Pre-LOTR/Star Wars fantasy movies? (X-post /r/movies)

Certainly! Thinking about it, most of the urban fantasy stuff is quite closely intertwined with horror in one way or another, though I guess that's partly the nature of the beast. If you don't mind vampires and that sort of thing too much (I know there's been rather a glut of that sort of stuff lately) there's an extremely good, and very clever UK miniseries called Ultraviolet (no relationship whatsoever to the film starring Milla Jovovich) featuring pre-fame Jack Davenport and Idris Elba that I always recommend. There was also a TV series from 1996 based on the tabletop game Vampire: The Masquerade called Kindred: The Embraced that's not too bad, though it died after 8 episodes. There's also a Canadian TV series about a vampire detective called Forever Knight that's quite fun. All these are firmly pre-Twilight/True Blood. Also in a more gothic horror mode you've got Penny Dreadful, which is currently airing, one of the more successful takes on the 'every single public domain character from Victorian sensation fiction walks into a bar' genre (think Van Helsing, League of Extraordinary Gentlemen and so on) and classic stuff like Kolchak: The Night Stalker. And of course there's Carnivàle, which doesn't really fit in anywhere but definitely deserves a watch. There was a glut of quite interesting fantasy, horror and 'science-fantasy' sort of shows (in that sort of weird fiction vein) produced in the UK in the late 60's and 70's that built off the popularity of Dr Who that are worth looking at, despite most being ostensibly for children. The Owl Service and Children of the Stones are both very good, and Ace of Wands isn't too bad. The Moon Stallion is supposed to be in a similiar vein but is difficult to track down, and I've not seen it. Sapphire and Steel is ostensibly science fiction, but it's not got that much science going on.

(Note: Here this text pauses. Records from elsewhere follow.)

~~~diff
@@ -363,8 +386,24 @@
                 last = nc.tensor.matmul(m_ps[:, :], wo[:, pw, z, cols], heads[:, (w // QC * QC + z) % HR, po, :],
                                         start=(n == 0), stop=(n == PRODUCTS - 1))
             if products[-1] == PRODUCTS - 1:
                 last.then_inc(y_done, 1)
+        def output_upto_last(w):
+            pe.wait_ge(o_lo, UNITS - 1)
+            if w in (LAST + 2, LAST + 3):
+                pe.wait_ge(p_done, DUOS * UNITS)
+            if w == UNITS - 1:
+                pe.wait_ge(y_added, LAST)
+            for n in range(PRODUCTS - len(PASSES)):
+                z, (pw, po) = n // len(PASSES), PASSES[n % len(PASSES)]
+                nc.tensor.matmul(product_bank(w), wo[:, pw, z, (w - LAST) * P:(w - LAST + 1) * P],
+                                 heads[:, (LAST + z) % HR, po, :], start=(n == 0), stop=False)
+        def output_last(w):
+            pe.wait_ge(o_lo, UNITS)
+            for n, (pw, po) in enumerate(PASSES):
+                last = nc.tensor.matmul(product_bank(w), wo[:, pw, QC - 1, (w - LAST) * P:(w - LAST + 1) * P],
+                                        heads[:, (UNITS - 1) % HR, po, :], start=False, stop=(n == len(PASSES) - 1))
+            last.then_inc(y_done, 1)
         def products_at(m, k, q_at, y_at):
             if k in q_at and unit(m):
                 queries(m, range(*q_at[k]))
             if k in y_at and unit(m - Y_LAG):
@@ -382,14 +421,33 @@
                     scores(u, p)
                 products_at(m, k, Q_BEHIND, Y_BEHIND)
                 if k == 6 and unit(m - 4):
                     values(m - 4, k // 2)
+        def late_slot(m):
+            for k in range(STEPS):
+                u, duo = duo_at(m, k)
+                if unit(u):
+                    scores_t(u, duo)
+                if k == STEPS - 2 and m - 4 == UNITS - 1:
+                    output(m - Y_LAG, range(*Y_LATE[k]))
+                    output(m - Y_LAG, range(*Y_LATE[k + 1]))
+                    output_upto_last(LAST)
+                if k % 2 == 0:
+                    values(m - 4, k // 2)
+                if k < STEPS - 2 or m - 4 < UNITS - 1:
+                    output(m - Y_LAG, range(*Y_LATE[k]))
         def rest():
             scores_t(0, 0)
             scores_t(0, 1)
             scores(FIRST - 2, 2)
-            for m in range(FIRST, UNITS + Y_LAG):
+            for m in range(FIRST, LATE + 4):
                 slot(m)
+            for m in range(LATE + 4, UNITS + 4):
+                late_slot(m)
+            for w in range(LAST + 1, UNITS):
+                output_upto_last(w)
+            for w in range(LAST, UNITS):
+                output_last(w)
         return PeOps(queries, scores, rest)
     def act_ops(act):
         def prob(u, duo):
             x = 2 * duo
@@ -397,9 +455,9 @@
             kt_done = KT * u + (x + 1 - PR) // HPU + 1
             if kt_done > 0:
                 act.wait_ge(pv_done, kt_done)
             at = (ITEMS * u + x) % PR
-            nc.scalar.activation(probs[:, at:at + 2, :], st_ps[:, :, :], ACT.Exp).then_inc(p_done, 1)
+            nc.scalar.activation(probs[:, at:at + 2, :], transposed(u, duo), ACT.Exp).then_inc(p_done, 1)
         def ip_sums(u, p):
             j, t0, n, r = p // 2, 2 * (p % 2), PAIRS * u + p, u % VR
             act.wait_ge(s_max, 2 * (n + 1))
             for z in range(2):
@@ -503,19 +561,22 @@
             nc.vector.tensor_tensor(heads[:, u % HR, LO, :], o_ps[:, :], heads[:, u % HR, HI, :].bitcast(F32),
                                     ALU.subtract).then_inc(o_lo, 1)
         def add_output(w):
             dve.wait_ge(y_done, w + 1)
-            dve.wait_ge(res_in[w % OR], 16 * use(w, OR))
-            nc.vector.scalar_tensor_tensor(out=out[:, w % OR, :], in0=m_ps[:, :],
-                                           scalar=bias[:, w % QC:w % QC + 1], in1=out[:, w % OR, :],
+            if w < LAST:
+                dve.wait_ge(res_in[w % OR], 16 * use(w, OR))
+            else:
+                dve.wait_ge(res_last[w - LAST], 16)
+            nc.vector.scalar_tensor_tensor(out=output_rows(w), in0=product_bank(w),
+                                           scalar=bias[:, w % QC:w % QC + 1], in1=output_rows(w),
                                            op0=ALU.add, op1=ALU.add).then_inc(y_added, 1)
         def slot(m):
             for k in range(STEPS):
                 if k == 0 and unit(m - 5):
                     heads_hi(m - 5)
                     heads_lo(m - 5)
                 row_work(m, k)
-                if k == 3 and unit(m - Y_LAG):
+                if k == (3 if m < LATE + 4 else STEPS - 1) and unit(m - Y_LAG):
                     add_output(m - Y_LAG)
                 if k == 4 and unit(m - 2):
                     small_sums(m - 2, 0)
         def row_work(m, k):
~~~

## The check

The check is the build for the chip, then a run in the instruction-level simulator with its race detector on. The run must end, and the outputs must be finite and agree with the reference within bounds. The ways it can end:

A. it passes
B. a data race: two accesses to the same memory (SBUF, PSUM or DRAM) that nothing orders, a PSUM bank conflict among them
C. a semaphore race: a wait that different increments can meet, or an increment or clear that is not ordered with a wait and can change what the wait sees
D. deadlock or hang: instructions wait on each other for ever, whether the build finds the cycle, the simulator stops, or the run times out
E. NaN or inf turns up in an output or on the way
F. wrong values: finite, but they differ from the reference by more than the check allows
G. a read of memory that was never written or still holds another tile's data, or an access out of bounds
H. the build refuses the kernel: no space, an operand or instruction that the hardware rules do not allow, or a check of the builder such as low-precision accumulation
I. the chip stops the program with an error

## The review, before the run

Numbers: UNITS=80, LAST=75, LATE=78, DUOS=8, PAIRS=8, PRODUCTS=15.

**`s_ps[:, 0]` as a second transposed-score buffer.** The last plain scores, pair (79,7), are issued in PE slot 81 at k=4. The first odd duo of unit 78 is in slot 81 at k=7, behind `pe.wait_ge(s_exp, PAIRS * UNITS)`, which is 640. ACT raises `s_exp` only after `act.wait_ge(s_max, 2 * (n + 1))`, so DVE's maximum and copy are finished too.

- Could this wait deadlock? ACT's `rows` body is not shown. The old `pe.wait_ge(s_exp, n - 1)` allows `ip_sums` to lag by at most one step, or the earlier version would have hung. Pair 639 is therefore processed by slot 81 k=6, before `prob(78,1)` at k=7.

There's a lot of older Japanese and Chinese films dealing with martial arts and Samurai sort of stuff that might suit as well, come to think of it? Not quite sure where to begin recommending there, except perhaps obvious stuff (like 'everything by Akira Kurosawa').

In a somewhat different vein, the four-part BBC adaptation of Gormenghast is excellent, with a cast that reads like a laundry list of great British actors (Just look at it) and I think it's great, though I'm a huge fan of the novels so I don't know what effect that might have.